【小田原ごきげんぐらし】 陶器の工房を営む夫婦×陽当りのいい元美容院

この連載では、わたしたち旧三福不動産で仲介させていただいた、楽しい暮らしを送られているお客さまをご紹介します。
第1回目は、2015年の秋に工房兼ご自宅を仲介させていただいた〈キカキカク〉の名で陶器の工房を営む、村山匠さんと渡辺愛さんのご夫妻です。

小田原市内でお住まいだったアパートが手狭になり、広く西湘で引っ越し先を探していたおふたり。陶芸家仲間の方がおふたりに弊社をご紹介くださったのが出会いのはじまりでした。Facebookページにいいね!をしていたところ、あるとき条件ぴったりの賃貸物件が紹介されているのを見て、すぐに連絡をくださいました。愛さんは、Facebookの投稿を見たときにはこころは決まっていたと言います。

工房の棚

元美容院だったスペースをリノベーションして工房へ。壁一面の棚には陶芸の道具が所狭しと並んでいる。

わたしたちと出会う以前、おふたりの物件探しは難航していました。工房兼住居として利用したかったため、必要な条件がたくさんあったのです。賃貸の一軒家で、リノベーション可能で、駐車場付き、庭付き、外に水道が付いていて…そして何よりも、窯が置ける物件、というのが譲れないポイントでした。半年くらい探していたという当時を振り返って「何を贅沢言ってるんだ、みたいな条件だったんですよね」と匠さんは笑います。うーん、確かにわたしたち不動産屋からしても、そんな物件にはなかなかお目にかかることがないのが本当のところです。

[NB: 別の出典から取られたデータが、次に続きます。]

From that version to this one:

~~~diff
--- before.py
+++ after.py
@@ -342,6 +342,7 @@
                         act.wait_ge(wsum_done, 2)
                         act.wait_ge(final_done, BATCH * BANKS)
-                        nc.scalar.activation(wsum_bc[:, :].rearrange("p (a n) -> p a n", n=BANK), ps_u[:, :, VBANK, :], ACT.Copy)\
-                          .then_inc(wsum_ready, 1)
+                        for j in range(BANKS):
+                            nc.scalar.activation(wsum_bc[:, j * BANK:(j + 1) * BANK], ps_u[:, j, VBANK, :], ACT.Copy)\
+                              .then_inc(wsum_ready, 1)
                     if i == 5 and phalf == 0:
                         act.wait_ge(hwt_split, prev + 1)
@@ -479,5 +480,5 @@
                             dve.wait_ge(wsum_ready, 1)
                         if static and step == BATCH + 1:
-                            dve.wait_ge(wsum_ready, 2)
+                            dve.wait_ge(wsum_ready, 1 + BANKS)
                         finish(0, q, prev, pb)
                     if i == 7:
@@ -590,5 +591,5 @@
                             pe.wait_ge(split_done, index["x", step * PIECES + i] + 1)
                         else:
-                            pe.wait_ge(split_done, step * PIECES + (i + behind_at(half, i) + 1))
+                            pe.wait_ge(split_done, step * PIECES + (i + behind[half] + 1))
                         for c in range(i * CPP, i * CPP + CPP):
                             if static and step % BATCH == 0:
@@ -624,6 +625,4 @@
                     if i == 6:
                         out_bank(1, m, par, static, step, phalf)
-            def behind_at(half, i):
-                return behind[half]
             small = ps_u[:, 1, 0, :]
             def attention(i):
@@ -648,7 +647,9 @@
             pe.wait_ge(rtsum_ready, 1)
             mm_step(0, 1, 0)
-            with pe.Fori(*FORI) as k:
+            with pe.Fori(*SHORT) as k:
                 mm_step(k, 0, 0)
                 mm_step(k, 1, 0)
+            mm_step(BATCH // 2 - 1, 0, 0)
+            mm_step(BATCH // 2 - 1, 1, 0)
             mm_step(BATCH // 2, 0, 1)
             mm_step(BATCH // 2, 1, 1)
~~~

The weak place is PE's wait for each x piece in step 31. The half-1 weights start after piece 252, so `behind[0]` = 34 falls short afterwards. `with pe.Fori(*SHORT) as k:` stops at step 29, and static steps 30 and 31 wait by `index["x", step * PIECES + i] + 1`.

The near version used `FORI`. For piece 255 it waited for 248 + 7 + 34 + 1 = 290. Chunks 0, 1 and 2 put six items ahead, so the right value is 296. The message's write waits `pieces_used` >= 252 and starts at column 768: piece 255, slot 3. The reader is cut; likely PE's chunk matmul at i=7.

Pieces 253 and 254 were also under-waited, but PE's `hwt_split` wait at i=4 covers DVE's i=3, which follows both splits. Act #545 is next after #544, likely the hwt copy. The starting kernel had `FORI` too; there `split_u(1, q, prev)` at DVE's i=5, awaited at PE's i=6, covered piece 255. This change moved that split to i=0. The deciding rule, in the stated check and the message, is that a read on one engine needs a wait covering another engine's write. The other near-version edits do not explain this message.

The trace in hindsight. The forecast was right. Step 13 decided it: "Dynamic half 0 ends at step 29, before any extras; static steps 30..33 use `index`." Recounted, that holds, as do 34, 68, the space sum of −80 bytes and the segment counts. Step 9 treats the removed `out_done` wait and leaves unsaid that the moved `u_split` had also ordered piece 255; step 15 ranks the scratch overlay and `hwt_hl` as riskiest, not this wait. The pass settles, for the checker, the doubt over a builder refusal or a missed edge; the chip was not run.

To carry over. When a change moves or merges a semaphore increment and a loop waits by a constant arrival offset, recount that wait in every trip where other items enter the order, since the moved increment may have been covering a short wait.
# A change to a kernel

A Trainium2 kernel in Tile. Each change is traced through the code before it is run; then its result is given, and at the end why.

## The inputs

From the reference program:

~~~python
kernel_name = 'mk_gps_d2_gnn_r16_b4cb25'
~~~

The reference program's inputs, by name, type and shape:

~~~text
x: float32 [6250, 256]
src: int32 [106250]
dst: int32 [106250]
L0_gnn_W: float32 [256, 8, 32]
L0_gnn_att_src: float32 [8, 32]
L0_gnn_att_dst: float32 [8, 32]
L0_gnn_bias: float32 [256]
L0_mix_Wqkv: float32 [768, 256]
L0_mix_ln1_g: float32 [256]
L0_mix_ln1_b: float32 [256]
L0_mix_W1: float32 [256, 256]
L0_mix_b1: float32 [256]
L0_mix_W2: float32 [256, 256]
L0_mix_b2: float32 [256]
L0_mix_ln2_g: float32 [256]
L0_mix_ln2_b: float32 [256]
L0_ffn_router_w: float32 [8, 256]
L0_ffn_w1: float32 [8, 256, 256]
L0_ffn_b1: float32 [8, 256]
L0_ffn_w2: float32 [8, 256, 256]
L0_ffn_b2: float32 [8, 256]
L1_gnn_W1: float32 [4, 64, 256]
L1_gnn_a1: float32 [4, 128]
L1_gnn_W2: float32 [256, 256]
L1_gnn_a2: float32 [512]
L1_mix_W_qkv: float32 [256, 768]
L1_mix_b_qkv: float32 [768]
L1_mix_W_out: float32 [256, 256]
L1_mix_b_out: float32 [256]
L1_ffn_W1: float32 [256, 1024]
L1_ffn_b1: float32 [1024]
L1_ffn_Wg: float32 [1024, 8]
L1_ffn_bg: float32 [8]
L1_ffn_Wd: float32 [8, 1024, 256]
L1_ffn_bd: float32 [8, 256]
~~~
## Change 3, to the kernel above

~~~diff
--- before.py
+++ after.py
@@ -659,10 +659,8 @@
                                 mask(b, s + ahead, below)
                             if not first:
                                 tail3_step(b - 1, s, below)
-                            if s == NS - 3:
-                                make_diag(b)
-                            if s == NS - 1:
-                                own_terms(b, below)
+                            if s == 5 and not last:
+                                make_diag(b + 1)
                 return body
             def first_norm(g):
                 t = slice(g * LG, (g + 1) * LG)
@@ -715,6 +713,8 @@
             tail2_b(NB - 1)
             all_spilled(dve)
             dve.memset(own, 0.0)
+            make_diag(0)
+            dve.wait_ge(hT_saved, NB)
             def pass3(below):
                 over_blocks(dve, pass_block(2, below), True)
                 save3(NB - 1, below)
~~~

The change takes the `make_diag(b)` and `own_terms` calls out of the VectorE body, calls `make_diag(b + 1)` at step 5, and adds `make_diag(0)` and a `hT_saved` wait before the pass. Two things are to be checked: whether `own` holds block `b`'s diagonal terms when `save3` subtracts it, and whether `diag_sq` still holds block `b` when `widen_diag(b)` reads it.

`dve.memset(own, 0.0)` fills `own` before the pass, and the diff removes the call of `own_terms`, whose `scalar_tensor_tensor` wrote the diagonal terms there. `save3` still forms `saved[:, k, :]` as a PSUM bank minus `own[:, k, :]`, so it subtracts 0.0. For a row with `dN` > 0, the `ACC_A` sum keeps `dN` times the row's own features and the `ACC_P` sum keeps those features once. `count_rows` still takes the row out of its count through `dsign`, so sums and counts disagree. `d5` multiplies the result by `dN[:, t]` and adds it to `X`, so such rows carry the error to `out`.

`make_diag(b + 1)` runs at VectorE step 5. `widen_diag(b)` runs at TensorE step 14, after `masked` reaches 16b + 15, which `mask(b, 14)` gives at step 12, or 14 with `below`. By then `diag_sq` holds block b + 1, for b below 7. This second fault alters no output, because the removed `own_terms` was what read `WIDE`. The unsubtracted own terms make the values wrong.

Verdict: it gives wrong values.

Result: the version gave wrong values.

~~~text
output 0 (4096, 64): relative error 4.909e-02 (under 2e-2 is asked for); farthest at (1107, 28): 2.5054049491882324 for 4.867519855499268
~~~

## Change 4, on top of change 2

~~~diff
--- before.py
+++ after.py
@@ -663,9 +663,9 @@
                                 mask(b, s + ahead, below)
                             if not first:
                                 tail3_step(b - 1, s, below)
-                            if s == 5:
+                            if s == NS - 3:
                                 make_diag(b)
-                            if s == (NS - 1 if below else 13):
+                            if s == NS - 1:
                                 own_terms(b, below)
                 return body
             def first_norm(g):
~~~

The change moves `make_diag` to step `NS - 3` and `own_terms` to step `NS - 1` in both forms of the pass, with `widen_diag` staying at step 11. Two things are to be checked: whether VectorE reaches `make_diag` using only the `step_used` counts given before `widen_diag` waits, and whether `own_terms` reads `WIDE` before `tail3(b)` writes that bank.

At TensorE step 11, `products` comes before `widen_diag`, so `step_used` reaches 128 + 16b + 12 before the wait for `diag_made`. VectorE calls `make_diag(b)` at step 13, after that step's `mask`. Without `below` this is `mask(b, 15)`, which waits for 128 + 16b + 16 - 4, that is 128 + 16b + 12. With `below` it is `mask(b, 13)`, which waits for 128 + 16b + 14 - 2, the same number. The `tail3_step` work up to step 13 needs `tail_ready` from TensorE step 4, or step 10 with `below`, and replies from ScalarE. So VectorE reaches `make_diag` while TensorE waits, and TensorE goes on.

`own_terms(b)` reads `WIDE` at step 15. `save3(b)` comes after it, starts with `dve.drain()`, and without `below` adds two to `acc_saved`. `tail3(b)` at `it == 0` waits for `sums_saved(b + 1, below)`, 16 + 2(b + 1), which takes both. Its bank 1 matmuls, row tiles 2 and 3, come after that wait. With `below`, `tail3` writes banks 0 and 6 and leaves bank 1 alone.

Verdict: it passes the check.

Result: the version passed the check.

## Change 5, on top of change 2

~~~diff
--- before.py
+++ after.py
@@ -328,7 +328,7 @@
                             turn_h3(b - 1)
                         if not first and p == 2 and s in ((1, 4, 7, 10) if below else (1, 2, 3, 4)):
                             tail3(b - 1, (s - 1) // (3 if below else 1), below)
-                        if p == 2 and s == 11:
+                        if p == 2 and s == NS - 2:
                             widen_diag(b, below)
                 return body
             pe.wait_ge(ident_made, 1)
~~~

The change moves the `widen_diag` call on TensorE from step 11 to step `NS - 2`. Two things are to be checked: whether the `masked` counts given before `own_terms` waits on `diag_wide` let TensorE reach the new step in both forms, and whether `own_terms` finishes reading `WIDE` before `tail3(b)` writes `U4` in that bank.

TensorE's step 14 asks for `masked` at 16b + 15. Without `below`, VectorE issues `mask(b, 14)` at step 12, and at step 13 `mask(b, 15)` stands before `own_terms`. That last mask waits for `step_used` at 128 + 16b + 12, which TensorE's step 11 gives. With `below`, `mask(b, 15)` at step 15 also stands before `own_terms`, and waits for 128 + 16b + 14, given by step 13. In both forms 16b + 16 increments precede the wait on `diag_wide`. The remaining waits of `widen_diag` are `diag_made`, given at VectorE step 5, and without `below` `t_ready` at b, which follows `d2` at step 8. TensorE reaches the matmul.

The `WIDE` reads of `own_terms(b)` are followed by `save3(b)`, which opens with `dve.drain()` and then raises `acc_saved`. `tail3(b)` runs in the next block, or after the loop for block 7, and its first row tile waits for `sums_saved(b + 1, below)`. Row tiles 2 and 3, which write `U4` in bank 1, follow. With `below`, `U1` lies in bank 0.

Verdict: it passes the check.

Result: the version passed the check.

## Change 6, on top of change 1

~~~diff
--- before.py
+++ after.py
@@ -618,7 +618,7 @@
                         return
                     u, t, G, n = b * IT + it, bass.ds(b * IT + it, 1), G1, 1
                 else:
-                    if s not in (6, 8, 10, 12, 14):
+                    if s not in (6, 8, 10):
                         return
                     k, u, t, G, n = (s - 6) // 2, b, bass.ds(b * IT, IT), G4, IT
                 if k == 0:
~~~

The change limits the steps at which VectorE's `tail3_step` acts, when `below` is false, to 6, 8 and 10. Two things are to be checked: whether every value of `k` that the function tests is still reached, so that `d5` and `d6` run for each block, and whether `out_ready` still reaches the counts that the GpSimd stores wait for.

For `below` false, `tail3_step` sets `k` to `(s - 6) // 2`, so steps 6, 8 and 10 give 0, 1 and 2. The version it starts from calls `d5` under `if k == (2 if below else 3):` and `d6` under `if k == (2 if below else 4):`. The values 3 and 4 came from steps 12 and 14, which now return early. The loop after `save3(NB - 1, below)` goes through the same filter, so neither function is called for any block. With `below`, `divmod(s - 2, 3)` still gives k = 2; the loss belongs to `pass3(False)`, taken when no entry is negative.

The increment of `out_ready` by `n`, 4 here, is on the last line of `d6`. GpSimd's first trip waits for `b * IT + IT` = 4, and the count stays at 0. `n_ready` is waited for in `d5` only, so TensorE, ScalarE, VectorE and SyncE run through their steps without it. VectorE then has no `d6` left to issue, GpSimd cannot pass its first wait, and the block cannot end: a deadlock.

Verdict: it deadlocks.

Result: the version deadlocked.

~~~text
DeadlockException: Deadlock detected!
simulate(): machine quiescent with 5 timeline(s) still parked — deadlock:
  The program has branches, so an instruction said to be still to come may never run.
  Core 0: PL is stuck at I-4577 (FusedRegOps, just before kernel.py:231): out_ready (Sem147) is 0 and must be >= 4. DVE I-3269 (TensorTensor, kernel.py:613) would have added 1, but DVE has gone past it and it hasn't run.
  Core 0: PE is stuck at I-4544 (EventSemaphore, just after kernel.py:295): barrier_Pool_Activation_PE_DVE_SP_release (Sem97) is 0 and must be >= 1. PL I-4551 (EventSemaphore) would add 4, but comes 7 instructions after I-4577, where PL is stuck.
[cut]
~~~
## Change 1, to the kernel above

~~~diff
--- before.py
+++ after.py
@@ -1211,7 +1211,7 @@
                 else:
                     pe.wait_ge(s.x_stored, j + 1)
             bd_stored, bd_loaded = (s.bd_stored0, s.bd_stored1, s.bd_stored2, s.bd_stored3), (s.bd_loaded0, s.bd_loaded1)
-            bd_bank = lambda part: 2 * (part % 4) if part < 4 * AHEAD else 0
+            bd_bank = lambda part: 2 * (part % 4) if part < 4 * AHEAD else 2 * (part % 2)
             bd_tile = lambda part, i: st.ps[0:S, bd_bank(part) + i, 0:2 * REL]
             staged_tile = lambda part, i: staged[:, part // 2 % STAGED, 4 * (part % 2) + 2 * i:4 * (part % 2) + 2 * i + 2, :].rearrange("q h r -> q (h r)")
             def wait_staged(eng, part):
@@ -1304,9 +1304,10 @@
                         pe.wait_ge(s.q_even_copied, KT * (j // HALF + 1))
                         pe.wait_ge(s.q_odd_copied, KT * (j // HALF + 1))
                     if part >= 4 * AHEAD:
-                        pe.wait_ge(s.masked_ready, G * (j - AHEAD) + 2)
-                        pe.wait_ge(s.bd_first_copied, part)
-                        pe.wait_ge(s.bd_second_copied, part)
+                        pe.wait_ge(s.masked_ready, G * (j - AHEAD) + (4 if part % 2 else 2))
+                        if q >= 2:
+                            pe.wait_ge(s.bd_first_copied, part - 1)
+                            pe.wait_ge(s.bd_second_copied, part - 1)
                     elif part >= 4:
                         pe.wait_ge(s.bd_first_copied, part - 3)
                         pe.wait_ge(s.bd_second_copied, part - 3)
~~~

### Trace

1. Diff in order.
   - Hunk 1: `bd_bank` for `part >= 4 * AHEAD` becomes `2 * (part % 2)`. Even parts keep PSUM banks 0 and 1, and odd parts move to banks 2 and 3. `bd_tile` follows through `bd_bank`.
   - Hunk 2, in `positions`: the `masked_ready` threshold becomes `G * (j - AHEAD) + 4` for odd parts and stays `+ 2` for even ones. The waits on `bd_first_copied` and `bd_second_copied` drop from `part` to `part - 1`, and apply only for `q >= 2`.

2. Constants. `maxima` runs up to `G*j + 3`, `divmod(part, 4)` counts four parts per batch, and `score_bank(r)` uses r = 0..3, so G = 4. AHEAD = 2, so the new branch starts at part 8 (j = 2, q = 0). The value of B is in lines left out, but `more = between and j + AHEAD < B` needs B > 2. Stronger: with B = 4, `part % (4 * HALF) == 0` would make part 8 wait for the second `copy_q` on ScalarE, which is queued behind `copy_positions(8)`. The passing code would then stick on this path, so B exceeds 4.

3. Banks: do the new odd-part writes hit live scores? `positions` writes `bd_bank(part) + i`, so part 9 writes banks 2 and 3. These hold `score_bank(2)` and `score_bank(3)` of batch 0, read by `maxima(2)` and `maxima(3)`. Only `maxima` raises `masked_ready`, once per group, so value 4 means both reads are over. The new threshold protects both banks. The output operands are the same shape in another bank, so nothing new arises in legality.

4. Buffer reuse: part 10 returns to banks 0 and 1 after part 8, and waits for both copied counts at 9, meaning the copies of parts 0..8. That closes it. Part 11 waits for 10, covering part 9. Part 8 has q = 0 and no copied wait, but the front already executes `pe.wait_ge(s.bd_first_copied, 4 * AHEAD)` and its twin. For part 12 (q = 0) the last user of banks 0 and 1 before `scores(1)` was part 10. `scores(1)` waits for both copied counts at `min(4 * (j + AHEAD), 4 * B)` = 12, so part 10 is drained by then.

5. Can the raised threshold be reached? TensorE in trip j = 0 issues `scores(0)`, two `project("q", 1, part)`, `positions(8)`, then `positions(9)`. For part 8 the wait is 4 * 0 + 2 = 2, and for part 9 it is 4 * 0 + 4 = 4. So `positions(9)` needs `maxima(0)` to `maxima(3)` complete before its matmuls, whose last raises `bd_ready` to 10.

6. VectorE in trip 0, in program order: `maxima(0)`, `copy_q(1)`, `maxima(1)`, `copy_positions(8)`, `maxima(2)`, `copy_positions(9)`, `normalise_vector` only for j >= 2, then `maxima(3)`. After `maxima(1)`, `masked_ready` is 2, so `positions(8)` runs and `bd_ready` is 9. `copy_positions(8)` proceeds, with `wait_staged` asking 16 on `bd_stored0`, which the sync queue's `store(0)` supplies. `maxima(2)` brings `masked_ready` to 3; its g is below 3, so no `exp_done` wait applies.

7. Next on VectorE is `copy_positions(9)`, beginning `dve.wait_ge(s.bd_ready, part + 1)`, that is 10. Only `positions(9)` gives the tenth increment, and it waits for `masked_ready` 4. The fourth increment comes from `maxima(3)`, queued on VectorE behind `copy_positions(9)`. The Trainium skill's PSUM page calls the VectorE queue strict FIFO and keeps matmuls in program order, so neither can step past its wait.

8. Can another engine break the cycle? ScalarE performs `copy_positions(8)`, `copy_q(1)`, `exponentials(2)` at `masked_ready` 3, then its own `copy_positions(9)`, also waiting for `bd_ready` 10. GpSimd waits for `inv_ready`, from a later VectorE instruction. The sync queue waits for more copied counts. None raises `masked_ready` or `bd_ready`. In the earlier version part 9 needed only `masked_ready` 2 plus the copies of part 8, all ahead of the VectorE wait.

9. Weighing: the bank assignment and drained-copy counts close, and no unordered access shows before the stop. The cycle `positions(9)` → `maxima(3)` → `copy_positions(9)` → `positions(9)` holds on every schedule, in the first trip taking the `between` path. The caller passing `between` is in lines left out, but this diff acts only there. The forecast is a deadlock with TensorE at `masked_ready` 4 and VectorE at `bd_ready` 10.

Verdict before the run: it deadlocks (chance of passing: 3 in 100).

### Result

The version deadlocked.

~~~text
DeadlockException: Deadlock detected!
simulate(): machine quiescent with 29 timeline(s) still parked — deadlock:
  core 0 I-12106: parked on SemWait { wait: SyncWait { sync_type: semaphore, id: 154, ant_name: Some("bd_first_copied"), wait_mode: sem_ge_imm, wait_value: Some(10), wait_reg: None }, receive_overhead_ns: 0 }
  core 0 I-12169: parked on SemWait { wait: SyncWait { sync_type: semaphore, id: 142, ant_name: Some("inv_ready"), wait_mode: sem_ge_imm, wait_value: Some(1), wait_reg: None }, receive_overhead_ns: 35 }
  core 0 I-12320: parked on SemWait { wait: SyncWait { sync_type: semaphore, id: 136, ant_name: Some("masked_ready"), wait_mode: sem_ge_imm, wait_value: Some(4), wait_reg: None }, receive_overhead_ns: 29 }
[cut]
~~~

ですが、ご縁というのはあるものです。おふたりが出会ったのが、小田原駅からちょっと離れるものの徒歩圏内の元美容院兼住居だった物件。美容院だから、もちろん水回りはしっかりしていました。小さなお庭があって、そこに窯を置いてもいい、という大家さんのご了解も得られ、話はとんとん拍子に進んで契約はすんなり決まりました。

ガーデンシリーズ

キカキカクのうつわ。制作から商品の発送まで、すべての工程を工房兼住居で夫婦ふたりで行っている。

あんなにたくさんの条件をクリアしたのに、さらに良いことにこのおうちには1階にも2階にも日当たりのいい広縁があったんです。この場所はおふたりのお気に入り。1階には完成した商品を保管して、2階は椅子などを置いて日向ぼっこするスペースにしています。将来的には1階のこの広縁にギャラリーを作れたら、というひそかな夢も教えてもらいました。(※現在、こちらは店舗やギャラリーとしては公開しておりません。ご訪問はいただけませんのでご了承ください)

このおうちに引っ越して来て、スペースが広くなったことで出来ることが格段に増えたのだそうです。ふたりで同じ空間で同時に作業ができたり、生産できる数も増えたり。良いことばっかりです、と笑顔で語ってくださって、なんだかこちらまで嬉しくなってしまいました。こうしてほんの少しだけでもごきげんな暮らしのお手伝いができるのは、わたしたちにとっても本当にしあわせなことです。

広縁

おふたりのお気に入りの広縁には太陽のひかりがさんさんと降り注ぐ。

小田原は「ふつうの暮らしが楽しいまち」と愛さん。海やお城があって、温泉にもすぐ行ける小田原を気に入っていると言います。匠さんは、このまちに越してからランニングや楽器の演奏など趣味も幅広くなったのだとか。ちなみに、おふたりの小田原お気に入りスポットは、蛍田の「春小麦」と二宮の「ブーランジェリーヤマシタ」の2軒のパン屋さん。春小麦はふっくらふわふわ、ブーランジェリーヤマシタは素朴なハード系のパンが中心。どちらも夕方には売り切れてしまうことも多い人気店です。

野菜柄

定番は白地に紺の野菜柄。シンプルながら表情のあるうつわばかりだ。

 

普段はネットショップでの販売のほか、カミイチや大磯市にも出店されているキカキカクさん。2018年2月には茅ヶ崎の熊澤酒造内にある「okeba gallery&shop」にて個展が開催されます。遊び心があって使い勝手の良いうつわが並びます。実は、旧三福不動産のスタッフは全員キカキカクのうつわを愛用中。いつもの食卓がちょっと楽しくなる、みんなのお気に入りです。

『小田原ごきげんぐらし』では引き続きお客さまと物件のすてきな出会いをご紹介していきます。みなさんのおうち探しにわくわくをプラスするお手伝いができれば嬉しいです。